Any further reparation payments, including the forced Greek loan, were postponed at the 1953 London debt conference until a permanent peace treaty was signed by the Allies and Germany – a peace treaty that is still outstanding. Berlin says the 1990 unification agreement, recognised by Greece, settled the matter for good.

Incompatible laws

However, the report highlights an incompatibility between Greek and German law on this matter. While Greek law and courts recognise wartime compensation both at state and individual level, this is not the case in Germany.

“German courts reject individual claims for compensation for war losses already in the preliminary phase,” said the report.

Greece is not the only country with outstanding war reparations claims with Germany. Poland’s ruling national conservative Law and Justice (PiS) party insists Berlin has outstanding reparations payments with Warsaw.

Germany denies these claims, too, pointing to two Polish renunciations of reparations in 1953 and 1970. But PiS officials insist these agreements are invalid as they were signed by the communist People’s Republic under pressure from the Soviet Union.

Unlike Poland, however, Greece never signed an agreement renouncing its reparation claims on Germany.

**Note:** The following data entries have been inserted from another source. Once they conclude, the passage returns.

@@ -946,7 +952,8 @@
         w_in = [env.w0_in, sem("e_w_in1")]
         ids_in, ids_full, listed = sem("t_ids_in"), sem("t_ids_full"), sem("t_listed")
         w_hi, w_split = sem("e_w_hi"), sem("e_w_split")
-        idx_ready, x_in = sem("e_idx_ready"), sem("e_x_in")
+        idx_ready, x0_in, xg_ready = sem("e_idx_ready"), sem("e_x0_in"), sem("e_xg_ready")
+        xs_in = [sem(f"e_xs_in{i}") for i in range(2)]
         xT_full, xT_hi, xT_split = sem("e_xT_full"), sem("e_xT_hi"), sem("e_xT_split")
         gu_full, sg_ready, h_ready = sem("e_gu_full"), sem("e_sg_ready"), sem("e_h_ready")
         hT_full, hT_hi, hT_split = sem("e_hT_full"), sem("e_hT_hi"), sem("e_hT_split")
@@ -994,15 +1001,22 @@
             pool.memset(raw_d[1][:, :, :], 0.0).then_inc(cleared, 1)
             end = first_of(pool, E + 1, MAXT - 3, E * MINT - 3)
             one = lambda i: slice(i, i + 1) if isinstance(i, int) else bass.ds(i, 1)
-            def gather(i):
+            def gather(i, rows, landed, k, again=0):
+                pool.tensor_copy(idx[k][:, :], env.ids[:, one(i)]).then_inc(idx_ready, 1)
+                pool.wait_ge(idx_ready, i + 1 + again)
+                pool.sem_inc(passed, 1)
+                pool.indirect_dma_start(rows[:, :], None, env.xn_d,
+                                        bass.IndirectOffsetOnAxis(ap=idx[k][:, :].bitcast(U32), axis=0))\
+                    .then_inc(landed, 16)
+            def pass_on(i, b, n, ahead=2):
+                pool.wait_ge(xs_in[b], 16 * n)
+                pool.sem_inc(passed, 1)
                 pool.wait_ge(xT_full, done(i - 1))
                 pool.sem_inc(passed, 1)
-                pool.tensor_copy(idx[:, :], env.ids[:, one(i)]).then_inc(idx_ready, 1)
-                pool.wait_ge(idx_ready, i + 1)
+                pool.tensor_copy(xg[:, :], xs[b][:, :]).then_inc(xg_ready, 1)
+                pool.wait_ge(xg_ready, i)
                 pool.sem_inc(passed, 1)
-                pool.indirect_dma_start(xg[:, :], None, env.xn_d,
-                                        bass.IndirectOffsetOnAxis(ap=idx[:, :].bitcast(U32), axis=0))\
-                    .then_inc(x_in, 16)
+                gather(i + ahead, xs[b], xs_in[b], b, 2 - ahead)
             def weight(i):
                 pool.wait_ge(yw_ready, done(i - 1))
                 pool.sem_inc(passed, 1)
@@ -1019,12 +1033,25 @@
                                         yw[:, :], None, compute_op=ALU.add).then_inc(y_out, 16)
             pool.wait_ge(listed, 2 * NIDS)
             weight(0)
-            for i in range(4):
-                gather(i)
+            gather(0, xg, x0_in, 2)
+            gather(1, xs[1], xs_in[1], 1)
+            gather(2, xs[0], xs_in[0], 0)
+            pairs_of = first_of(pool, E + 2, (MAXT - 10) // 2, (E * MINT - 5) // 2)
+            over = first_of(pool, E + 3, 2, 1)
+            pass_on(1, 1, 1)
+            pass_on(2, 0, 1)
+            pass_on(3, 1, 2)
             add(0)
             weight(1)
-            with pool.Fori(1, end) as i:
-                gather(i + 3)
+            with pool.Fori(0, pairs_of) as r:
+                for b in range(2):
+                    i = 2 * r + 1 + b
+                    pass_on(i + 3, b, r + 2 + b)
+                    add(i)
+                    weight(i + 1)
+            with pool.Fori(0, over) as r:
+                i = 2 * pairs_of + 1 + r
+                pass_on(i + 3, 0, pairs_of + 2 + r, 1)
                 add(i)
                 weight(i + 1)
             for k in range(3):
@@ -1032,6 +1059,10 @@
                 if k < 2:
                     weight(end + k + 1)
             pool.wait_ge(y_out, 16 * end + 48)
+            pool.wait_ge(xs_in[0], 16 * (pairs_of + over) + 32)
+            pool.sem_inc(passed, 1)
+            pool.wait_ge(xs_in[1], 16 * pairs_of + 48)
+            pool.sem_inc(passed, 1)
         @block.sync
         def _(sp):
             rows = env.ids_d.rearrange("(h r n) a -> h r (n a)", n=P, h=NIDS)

Some legal minds suggest this could be interpreted as an open claim while others insist that, almost 80 years on, its silence qualifies as a tacit consent.

“While there are no sound argumentation lines for Polish reparations claims, not even in the legal expert report of the Sejm [parliament],” the report concludes, “the situation regarding Greece is far less clear-cut”.

The Bundestag’s legal service suggested the matter should be regulated by the International Court of Justice (ICJ) in The Hague. But Niels Annen, junior minister at the federal foreign office, said that “none of the parties intends to refer the question of Greek reparations claims to the ICJ”.

Germany’s opposition Left Party, which commissioned the report, has called on the German government to respond to the Greek reparations demands and “no longer evade its historical responsibility”.